Which would you rather keep track of?

4 PC's with 2 cohorts and a monolithic group of enemies (say 20 worg riders), or the same + 6 mounts + animal companions, and 20 mounted goblins plus 20 worg.

After you've finished rolling Spot checks, annoted the results, and determined initiative, its time to go home.

What does it add? Is this benefit worth it?
 

ThirdWizard

First Post
Drowbane said:
/jawdrop. Where is that in the PHB, guessing in the combat section?

I think it's in the combat chapter under mounted combat, but I haven't used the actual book for anything in so long I can't be sure.
 

Atavar

First Post
Thanks for the great replies everyone. I can see a DM choosing to hand-wave the issue and only require one role from the rider to make things simpler. However, I see nothing wrong with my ruling, either.

If a mount is paralyzed can he still act on the rider's turn just because the rider isn't paralyzed? No. Can a mount become paralyzed? Yes.

If a mount is dazed can he still act on the rider's turn just because the rider isn't dazed? No. Can a mount become dazed? Yes.

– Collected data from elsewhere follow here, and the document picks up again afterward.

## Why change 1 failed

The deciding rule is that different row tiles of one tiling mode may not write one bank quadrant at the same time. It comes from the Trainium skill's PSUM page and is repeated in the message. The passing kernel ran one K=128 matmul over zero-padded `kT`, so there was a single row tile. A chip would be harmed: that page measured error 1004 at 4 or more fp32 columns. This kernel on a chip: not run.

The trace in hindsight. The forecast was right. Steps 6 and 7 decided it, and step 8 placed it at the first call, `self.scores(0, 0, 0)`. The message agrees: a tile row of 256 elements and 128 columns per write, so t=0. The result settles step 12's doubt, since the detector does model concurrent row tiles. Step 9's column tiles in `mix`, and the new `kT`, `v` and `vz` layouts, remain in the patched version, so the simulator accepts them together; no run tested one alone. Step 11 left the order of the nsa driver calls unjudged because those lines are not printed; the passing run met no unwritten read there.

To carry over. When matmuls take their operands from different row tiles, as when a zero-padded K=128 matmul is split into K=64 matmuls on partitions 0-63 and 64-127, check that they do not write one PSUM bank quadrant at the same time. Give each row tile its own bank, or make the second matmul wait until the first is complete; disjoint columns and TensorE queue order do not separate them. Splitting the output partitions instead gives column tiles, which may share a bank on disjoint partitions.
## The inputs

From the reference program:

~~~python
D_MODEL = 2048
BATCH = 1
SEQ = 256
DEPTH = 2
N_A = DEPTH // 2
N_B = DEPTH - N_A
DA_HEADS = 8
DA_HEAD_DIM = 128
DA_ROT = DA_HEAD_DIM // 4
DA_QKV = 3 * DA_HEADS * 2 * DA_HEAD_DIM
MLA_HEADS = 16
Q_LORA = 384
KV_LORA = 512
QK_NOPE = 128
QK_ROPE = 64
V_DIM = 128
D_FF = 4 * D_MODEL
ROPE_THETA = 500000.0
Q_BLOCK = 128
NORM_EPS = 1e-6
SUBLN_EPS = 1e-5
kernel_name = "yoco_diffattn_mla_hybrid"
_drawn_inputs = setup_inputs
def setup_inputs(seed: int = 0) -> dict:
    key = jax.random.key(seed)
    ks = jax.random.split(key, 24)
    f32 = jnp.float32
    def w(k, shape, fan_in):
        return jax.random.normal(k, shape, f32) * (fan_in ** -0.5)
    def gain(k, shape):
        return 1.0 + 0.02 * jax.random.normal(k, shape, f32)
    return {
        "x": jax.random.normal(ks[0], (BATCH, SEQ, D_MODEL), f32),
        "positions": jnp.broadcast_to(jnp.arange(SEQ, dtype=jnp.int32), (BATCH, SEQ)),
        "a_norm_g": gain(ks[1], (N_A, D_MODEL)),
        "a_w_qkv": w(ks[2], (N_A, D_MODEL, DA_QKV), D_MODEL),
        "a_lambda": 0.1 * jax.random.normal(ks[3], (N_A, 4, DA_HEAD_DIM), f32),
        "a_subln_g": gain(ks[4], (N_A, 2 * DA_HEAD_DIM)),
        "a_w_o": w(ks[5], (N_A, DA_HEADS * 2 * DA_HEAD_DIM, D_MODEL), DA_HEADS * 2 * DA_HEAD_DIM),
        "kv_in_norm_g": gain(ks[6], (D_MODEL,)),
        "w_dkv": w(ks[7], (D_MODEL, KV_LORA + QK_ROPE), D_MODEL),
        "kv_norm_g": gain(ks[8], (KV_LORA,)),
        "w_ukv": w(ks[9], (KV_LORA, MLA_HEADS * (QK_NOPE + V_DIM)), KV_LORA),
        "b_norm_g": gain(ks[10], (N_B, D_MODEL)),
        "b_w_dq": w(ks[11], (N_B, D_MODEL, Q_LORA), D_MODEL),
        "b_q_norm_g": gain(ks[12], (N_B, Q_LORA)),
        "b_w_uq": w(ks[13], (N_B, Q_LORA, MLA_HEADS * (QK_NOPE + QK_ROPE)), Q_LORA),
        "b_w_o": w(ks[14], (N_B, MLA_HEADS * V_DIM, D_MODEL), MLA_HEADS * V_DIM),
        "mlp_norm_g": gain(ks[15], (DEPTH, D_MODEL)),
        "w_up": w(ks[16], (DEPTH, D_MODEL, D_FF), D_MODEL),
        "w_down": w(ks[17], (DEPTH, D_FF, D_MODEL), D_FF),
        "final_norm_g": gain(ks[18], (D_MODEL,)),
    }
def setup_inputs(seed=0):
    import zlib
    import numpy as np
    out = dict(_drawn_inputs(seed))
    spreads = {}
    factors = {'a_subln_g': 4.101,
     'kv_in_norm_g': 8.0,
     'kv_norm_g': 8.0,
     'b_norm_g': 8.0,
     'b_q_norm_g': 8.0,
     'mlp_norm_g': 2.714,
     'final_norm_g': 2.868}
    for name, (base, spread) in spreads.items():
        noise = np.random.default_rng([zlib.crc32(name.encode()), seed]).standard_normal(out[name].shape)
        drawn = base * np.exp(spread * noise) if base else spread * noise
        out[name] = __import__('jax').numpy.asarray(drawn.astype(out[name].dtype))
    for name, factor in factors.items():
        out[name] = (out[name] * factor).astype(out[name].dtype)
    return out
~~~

If a mount is surprised can he still act on the rider's turn just because the rider isn't surprised? I say no. Can a mount become surprised? Well, if it can become surprised when it is alone, then it can become surprised when it has a rider. It doesn't magically gain immunity to surprise when someone climbs onto its back.

In my campaign's case only one of the characters is mounted, and the foes are rarely mounted, so the extra roles/time issue isn't really a factor for me.

As it stands, I see nothing in the RAW that makes mounts immune to surprise, and since it doesn't specifically say how to handle mount surprise that leaves it a Rule 0 issue.